While many countries are still reeling from Covid-19, China -- where the pandemic originated -- has become one of the safest places in the world. The country reported fewer than 100,000 infections for all of 2020. The United States has been reporting more than that every day since early November.

A journalist really should know better than to take a Communist dictatorship’s reporting as fact, or to downplay freedom of speech.

The pandemic has upended many perceptions, including ideas about freedom. Citizens of China don’t have freedom of speech, freedom of worship or freedom from fear -- three of the four freedoms articulated by President Franklin D. Roosevelt -- but they have the freedom to move around and lead a normal day-to-day life. In a pandemic year, many of the world’s people would envy this most basic form of freedom.

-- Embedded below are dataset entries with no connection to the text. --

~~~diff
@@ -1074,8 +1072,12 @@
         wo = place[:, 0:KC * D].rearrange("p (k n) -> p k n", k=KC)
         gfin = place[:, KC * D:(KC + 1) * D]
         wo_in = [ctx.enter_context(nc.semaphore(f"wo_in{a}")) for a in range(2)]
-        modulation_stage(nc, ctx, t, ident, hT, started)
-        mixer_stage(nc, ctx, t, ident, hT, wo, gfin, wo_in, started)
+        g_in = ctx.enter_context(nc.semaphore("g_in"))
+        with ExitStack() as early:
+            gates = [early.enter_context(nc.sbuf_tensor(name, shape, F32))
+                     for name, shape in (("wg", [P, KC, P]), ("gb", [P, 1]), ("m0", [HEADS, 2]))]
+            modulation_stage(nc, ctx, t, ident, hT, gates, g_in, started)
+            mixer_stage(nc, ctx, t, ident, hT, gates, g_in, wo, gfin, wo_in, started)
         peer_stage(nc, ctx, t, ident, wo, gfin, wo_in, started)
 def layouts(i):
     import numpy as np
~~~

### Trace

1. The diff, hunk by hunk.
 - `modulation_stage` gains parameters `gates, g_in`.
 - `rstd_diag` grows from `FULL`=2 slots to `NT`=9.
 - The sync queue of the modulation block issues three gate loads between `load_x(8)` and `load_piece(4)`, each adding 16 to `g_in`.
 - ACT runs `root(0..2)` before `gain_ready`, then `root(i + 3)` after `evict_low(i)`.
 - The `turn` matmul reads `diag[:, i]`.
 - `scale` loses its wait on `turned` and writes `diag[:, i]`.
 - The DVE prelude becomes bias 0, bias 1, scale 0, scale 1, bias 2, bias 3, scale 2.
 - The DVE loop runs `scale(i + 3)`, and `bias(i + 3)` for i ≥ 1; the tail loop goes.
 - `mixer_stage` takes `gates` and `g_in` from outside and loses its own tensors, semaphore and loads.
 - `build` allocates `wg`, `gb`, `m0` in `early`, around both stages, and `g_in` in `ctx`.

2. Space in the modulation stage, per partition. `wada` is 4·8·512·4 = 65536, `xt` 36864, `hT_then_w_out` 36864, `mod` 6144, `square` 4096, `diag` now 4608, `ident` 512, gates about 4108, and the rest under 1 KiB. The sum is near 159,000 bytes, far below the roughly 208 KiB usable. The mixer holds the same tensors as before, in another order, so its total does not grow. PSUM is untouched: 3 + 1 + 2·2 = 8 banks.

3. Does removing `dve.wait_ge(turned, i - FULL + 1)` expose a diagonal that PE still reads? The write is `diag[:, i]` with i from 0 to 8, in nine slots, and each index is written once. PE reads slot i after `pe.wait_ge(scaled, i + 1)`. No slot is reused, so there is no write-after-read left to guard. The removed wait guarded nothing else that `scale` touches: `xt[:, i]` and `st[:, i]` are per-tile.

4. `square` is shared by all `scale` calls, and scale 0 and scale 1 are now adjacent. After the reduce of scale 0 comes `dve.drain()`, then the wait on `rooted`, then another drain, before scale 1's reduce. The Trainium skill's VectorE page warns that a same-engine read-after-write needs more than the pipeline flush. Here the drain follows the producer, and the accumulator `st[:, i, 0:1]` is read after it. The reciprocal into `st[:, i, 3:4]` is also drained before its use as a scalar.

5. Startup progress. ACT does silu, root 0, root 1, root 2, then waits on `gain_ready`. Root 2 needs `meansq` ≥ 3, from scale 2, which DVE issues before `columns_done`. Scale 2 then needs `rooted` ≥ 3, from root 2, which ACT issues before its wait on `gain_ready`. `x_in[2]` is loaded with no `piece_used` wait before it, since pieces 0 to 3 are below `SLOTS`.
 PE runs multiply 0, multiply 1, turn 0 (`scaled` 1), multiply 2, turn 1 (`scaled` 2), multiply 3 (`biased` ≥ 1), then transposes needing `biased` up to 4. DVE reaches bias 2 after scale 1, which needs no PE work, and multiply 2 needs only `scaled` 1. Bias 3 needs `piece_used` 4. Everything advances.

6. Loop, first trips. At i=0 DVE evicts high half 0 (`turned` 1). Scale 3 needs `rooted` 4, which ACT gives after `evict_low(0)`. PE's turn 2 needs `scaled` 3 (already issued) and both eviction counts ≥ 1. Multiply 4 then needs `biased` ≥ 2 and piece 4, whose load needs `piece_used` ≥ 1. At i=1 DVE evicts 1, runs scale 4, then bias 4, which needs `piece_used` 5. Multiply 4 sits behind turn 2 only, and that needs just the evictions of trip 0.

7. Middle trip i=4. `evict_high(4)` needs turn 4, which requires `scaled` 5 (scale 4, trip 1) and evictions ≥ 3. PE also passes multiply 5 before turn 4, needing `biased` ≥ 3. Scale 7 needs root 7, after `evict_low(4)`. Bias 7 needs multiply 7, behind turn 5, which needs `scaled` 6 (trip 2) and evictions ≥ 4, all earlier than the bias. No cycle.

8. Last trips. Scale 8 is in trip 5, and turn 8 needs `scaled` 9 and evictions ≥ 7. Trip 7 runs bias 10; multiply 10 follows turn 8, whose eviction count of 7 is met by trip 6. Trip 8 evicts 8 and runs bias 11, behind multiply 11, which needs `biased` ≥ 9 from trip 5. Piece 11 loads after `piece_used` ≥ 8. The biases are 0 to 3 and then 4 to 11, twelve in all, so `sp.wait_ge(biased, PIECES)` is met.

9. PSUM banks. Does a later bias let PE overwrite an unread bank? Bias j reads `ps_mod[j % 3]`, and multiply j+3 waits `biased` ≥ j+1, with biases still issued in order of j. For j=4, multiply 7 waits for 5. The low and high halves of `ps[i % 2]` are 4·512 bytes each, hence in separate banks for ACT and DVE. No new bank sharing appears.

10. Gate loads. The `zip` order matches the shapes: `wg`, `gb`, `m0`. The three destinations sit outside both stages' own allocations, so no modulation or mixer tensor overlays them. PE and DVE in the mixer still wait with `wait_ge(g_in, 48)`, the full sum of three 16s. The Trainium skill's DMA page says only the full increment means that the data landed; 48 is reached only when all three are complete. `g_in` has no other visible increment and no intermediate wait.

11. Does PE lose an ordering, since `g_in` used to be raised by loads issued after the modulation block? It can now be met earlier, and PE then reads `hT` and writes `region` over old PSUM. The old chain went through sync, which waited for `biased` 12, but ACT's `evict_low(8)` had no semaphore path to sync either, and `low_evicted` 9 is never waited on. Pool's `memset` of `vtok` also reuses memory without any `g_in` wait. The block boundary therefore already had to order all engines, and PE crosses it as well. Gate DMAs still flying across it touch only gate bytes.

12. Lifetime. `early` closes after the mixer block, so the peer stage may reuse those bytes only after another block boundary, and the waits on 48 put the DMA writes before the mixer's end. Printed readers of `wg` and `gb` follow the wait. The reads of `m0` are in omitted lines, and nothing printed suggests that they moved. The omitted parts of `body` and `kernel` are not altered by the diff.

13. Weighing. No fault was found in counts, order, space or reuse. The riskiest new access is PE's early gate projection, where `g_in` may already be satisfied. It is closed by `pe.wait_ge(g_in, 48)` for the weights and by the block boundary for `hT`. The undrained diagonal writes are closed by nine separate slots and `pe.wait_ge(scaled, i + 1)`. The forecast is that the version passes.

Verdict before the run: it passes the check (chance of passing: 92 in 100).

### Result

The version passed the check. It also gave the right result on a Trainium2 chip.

The global crisis could plant doubts about other types of freedom. Nearly half of voting Americans supported a president who ignored science and failed to take basic precautions to protect their country. Some Americans assert that it is their individual right to ignore health experts’ recommendations to wear masks, putting themselves and others at increasing risk of infection. The internet, which was supposed to give a voice to the voiceless, became a useful tool for autocrats to control the masses and for political groups to spread misinformation.

Only then did the obvious criticism come. Still there was not a single mention of the concentration camps filled with Muslims.

China’s freedom of movement comes at the expense of nearly every other kind. The country is about the most surveilled in the world. The government took extreme social-control measures at the beginning of the outbreak to keep people apart -- approaches that are beyond the reach of democratic governments.

“There are actually a lot of parallels between how the Chinese government treats a virus and how they treat other problems,” said Howard Chao, a retired lawyer in California who invests in start-ups on both sides of the Pacific.

But any flare of criticism of the Chinese government was quickly stamped out.

Of course, the Chinese government is eager to help the world forget that it silenced those who tried to warn the world in the early days of the outbreak.

But there’s no denying that China’s success in containing the outbreak burnished Beijing’s image, especially when compared with the failures of the United States. It has given currency to the so-called China model -- the Communist Party’s promise to the Chinese public that it will deliver prosperity and stability in exchange for its unrelenting grip on political power.

“In this year of pandemic, the Communist Party has provided the public a social good: stability,” said Dong Haitao, an investor who moved to Beijing from Hong Kong in August.

And how did China contain the outbreak? Yuan leaves that blank, but one tool in its authoritarian arsenal is locking people in their homes, and that's not just metaphorical.

It isn’t clear whether this shift in perception can be sustained after the pandemic ends. But the West may find it has to work harder to sell its vision of freedom after China has made its model seem so attractive.

Yuan hasn’t always been so eager to carry the regime’s water. An April 2020 column by Yuan provided some welcome counterpoint to the Times’ sickening impulse to believe the Chinese Communist Party’s propaganda: “China's Coronavirus Propaganda Stirs Anger Toward the U.S.”